Szef zespołu Ferrari, Frederic Vasseur, odniósł sukces w kłusownictwie na Loica Serrę po nieudanych próbach zwabienia kluczowego personelu Red Bulla
Niedawno doniesiono, że Ferrari z powodzeniem zwerbowało dyrektora ds. Osiągów Loica Serrę z Mercedesa po tym, jak nie udało mu się zatrudnić dyrektora technicznego Red Bulla, Pierre’a Wache’a.
W ciągu ostatnich kilku miesięcy Prancing Horse gorączkowo rekrutował nowych członków zespołu i wprowadzał ogromne zmiany w swoim systemie wewnętrznym. Dlatego szef zespołu Frederic Vasseur próbował wszystkiego, aby sprowadzić Pierre’a Wache’a. Francuski inżynier był nie tylko na radarze Ferrari w 2023 roku; były szef zespołu Mattia Binotto również ścigał Wache w 2022 roku.
Włoski zespół próbował nawet zaproponować wymianę po tym, jak zrezygnował z dyrektora wyścigu, Laurenta Mekiesa, siostrzanemu zespołowi Red Bulla , AlphaTauri, na 2024 rok.
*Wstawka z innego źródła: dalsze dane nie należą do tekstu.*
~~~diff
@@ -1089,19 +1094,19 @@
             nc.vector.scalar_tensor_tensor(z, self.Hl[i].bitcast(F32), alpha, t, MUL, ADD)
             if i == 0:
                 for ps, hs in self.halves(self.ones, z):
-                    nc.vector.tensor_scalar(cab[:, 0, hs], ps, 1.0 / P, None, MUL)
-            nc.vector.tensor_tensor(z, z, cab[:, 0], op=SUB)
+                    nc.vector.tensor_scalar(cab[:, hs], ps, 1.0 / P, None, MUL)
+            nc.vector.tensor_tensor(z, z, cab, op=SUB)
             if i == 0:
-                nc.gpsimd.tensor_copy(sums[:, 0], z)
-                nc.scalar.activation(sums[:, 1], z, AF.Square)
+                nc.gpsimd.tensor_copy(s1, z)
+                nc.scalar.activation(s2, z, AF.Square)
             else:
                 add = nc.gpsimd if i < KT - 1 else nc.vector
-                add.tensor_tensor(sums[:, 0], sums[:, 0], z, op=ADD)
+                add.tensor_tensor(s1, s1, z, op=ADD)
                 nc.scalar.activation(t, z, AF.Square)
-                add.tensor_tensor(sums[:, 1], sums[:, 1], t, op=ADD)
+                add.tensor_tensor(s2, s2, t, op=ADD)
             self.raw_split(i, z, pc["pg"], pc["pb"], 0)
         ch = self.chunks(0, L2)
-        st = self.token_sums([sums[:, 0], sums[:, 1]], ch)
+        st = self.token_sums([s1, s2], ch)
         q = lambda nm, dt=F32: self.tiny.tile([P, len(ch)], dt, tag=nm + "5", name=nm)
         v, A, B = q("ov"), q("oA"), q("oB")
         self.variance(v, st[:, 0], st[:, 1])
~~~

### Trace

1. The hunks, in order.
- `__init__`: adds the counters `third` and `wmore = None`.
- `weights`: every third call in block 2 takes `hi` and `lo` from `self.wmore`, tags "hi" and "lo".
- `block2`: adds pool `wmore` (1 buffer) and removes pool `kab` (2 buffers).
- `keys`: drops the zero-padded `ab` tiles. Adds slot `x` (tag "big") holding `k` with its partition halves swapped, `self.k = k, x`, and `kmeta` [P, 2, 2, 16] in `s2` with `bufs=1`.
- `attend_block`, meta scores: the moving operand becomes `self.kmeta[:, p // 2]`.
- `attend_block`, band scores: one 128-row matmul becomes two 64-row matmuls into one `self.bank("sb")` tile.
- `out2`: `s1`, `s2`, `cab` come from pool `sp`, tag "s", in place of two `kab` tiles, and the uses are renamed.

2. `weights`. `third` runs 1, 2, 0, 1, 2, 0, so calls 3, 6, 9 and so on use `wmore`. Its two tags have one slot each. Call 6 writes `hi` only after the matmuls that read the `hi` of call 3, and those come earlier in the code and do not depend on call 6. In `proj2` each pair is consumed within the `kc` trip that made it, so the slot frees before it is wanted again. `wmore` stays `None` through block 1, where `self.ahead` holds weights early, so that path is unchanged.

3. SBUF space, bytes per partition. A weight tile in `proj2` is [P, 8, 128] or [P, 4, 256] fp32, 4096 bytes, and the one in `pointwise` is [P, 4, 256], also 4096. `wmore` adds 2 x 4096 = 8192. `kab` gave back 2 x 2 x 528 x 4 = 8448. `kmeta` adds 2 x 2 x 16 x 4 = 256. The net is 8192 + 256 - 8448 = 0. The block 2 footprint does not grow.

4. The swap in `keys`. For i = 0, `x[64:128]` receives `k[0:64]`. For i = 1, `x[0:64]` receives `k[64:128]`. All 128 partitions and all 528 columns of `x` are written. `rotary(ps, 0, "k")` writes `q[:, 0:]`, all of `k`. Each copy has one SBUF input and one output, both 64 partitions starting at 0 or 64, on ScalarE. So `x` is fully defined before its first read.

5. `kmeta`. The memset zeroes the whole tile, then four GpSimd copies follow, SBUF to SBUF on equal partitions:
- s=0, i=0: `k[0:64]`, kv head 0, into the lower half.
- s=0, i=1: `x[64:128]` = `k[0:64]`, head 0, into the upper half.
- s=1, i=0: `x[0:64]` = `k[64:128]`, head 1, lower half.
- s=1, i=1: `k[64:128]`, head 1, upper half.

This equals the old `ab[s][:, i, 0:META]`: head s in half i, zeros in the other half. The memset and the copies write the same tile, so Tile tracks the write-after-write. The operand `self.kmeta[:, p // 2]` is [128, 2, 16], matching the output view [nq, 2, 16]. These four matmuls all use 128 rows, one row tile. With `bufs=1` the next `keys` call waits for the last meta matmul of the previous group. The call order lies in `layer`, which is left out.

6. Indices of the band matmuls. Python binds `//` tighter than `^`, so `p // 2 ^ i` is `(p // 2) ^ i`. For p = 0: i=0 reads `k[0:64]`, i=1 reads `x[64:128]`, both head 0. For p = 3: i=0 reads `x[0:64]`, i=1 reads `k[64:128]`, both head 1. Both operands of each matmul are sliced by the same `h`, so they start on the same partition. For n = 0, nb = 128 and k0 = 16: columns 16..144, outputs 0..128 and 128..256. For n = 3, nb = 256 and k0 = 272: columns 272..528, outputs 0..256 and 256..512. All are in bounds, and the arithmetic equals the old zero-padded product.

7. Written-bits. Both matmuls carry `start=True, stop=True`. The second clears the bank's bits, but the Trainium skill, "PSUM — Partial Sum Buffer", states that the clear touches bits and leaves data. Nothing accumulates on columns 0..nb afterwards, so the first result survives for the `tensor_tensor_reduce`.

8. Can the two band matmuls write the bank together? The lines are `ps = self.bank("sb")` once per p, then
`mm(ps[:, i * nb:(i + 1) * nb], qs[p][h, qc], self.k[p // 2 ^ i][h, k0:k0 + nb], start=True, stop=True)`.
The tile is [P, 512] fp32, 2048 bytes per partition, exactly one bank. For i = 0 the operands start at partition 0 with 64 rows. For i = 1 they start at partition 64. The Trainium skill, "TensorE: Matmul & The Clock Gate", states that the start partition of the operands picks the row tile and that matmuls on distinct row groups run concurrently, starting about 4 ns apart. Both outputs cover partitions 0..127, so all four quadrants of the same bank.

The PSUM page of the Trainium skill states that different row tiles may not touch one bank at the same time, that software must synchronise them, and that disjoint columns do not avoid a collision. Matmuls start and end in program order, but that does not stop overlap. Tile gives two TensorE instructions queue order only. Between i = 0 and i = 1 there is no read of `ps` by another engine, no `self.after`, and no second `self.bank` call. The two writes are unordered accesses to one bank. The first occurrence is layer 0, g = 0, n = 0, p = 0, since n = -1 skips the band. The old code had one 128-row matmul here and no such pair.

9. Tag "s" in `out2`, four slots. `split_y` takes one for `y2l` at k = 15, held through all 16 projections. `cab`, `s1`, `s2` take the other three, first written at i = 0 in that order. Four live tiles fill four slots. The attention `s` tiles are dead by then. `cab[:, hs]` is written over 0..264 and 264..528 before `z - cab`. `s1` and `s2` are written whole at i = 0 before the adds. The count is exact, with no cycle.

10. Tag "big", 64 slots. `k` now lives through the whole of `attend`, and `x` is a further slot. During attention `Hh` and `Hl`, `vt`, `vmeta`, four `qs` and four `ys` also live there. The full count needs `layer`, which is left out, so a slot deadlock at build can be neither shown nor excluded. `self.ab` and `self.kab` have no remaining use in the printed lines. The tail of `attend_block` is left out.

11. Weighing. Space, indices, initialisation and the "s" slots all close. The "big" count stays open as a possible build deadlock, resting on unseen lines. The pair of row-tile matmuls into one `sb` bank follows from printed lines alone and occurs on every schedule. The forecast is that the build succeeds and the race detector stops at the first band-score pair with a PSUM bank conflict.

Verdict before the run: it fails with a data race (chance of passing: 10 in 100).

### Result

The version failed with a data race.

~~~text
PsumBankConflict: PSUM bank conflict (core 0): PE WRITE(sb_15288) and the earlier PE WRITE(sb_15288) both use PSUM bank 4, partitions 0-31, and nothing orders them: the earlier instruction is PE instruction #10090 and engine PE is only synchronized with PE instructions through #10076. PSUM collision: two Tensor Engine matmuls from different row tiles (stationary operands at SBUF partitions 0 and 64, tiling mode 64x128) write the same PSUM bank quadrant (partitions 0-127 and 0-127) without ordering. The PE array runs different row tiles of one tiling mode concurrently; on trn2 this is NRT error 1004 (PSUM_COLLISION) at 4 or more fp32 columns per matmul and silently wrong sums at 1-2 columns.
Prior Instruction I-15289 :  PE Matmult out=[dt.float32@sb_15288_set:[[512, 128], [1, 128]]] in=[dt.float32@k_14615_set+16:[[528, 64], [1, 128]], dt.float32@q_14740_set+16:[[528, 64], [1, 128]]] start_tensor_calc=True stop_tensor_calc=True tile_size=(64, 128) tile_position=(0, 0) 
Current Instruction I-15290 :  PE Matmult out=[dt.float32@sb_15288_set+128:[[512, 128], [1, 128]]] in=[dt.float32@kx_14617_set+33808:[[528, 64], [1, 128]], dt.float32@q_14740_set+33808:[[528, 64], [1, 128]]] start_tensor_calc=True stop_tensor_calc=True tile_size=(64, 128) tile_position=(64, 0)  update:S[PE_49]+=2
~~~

Jednak Red Bullowi udało się zatrzymać dyrektora technicznego.
⚠️| Loic Serra, dyrektor ds. osiągów Mercedesa, dołączył do Ferarri.
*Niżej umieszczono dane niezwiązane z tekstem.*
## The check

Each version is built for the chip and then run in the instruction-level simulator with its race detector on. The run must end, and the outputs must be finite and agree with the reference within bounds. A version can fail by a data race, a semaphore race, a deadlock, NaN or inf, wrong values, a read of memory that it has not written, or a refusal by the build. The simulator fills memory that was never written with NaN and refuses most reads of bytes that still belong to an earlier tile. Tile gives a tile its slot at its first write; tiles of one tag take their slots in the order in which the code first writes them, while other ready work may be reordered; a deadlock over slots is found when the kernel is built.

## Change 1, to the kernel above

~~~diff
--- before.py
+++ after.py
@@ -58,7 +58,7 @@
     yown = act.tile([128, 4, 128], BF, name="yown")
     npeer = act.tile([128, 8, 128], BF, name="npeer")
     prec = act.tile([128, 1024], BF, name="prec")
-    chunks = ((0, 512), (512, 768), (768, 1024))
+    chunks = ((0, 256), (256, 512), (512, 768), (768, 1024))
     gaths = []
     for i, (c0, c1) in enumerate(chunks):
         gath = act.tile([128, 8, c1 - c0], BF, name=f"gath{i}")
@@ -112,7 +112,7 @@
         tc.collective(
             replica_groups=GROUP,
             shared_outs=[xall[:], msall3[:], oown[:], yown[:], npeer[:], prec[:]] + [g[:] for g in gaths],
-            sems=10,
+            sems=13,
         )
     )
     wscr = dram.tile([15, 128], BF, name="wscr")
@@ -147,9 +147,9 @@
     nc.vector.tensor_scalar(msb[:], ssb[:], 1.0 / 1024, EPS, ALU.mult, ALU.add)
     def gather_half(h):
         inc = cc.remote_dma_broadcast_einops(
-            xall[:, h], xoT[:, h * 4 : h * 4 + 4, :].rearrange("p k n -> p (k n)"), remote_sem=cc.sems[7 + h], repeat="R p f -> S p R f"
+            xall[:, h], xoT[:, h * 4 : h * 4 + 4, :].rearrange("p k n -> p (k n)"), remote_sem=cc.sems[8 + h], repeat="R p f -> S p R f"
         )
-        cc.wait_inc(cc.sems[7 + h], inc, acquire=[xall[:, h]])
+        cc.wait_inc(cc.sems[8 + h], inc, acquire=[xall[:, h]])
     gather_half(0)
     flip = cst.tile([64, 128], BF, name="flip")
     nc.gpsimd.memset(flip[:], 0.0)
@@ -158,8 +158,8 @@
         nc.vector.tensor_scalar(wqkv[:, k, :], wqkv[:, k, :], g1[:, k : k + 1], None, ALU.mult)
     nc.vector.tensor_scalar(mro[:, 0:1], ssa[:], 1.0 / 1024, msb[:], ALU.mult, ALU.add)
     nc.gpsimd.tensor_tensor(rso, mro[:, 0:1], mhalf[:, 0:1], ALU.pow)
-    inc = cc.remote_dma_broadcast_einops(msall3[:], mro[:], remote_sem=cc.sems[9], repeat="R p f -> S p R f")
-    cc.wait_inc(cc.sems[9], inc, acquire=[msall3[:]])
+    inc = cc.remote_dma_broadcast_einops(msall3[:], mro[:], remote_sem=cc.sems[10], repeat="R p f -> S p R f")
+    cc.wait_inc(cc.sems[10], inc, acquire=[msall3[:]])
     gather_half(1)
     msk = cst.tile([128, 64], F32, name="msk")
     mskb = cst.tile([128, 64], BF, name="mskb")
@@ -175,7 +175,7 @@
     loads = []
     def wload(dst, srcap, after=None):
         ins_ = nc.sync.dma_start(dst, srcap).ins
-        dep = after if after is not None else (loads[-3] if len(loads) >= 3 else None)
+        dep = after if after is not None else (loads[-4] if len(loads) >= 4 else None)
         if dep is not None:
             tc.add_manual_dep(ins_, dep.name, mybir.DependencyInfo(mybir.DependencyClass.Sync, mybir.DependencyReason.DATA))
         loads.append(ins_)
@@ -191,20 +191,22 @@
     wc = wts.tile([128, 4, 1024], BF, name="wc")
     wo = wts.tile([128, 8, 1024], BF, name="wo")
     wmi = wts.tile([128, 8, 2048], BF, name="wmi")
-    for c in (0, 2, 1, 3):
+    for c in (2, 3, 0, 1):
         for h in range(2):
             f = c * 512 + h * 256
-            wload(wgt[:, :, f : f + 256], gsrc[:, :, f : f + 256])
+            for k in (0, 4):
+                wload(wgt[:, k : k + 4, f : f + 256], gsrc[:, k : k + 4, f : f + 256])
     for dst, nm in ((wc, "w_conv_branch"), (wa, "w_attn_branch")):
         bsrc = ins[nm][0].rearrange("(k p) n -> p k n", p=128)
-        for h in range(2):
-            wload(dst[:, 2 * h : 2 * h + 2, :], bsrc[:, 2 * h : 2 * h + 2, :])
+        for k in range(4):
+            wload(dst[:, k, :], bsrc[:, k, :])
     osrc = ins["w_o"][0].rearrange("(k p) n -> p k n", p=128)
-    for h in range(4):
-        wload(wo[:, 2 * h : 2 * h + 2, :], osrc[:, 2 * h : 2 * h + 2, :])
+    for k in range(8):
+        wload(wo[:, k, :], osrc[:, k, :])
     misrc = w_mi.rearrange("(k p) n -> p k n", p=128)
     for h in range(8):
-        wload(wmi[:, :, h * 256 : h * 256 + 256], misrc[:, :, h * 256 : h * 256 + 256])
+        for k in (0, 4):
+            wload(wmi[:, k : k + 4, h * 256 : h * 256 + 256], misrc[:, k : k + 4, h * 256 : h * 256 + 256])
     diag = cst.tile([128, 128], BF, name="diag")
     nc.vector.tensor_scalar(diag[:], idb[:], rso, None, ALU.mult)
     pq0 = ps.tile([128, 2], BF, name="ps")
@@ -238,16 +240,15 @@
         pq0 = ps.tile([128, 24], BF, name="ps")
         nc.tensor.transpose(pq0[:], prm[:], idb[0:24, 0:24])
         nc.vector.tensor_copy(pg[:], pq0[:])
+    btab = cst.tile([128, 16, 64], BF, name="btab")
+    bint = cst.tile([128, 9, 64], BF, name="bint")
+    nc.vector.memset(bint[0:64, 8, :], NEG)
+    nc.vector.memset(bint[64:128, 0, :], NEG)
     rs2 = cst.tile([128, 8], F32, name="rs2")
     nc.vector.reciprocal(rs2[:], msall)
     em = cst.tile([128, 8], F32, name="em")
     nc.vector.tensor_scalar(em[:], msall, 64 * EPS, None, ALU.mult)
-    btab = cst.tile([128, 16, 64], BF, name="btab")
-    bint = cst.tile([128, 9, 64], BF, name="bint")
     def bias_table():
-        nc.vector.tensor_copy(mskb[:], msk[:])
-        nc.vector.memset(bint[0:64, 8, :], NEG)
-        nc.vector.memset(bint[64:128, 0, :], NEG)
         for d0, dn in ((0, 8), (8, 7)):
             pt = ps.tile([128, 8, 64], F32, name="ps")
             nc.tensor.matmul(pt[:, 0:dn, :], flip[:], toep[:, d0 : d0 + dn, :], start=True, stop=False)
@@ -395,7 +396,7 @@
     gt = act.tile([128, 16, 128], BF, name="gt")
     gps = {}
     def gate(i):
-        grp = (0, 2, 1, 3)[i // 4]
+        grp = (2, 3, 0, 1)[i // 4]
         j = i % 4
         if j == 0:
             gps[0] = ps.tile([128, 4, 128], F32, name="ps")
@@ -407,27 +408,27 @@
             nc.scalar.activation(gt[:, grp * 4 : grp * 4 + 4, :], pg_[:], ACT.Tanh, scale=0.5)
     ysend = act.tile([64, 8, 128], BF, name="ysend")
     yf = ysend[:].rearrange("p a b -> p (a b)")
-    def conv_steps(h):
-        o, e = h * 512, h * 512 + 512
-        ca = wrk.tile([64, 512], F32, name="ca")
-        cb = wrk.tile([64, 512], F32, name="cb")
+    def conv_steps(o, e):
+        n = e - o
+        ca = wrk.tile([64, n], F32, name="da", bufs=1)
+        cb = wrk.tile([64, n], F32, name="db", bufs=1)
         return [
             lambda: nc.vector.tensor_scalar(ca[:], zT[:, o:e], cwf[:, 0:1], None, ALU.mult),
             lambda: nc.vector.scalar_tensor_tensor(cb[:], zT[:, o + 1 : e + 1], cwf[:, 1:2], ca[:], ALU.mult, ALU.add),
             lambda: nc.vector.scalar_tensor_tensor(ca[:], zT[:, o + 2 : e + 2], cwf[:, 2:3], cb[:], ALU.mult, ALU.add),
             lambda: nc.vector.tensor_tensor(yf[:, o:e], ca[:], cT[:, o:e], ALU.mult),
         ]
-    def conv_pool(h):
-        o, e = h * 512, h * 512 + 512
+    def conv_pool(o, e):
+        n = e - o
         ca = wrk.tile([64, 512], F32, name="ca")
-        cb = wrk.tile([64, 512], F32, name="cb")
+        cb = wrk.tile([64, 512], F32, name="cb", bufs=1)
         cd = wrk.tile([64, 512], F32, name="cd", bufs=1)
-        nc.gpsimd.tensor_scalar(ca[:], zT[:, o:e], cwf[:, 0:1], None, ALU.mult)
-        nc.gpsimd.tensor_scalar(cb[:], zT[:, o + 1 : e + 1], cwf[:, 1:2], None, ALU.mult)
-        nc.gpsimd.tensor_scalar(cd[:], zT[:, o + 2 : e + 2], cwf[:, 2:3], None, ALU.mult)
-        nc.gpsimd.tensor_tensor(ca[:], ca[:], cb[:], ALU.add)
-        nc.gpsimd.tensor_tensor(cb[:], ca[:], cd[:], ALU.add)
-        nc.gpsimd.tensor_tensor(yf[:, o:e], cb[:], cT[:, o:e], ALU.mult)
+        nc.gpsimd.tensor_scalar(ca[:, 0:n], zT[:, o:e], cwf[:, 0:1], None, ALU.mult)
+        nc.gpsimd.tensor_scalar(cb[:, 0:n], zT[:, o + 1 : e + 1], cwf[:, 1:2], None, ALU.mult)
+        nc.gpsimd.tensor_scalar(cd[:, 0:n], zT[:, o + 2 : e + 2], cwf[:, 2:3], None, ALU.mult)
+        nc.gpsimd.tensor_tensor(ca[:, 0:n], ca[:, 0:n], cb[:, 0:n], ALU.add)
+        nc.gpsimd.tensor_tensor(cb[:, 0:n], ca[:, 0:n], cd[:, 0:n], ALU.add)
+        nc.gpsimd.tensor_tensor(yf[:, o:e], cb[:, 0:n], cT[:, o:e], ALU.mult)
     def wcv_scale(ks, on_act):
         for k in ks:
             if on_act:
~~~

Jego profil jest podobny do profilu Pierre’a Waché, ale nie tak kompletny!
Zarówno Binotto, jak i Vassur zwrócili się do Waché, ale nie udało im się.
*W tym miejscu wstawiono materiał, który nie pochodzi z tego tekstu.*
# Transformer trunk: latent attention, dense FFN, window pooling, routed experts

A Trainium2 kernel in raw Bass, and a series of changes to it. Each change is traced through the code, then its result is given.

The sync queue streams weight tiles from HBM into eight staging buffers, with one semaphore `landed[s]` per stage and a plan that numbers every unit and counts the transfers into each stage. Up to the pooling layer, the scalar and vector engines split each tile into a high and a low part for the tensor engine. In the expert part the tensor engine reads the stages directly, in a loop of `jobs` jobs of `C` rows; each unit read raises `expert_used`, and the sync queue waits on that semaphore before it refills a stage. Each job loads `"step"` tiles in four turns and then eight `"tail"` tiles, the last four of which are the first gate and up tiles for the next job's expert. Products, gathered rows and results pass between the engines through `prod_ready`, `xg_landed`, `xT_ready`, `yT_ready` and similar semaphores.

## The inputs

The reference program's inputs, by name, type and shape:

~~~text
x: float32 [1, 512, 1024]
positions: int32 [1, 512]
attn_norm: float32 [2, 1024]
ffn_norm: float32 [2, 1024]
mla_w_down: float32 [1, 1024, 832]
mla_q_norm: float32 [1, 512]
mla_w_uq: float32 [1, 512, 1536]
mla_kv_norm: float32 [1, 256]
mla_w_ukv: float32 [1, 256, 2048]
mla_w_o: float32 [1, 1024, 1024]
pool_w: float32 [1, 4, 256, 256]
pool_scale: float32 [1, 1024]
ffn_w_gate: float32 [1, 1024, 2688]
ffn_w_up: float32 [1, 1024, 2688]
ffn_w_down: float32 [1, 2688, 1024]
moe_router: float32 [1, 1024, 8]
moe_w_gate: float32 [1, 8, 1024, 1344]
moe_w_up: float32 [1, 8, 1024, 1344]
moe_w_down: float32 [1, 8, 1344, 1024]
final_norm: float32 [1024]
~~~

Vassuer sprowadził inżynierów „drugiego / trzeciego poziomu” z RB w ramach negocjacji Mekies.
[ @formu1a__uno ] pic.twitter.com/O87TJQIlAa
— Wiadomości RBR 🇳🇱🇲🇽 (@redbulletin) 21 lipca 2023 r
Dlatego Ferrari zaczęło szukać gdzie indziej niezawodnego i silnego starszego inżyniera. Zwrócili się do innego czołowego zespołu, Mercedesa, o swojego dyrektora wydajności, Loica Serrę. Chociaż nie zostało to oficjalnie ogłoszone, jak donosi formu1a.uno, umowa jest zawarta, a Serra wkrótce dołączy do włoskiego zespołu i rozpocznie z nimi współpracę.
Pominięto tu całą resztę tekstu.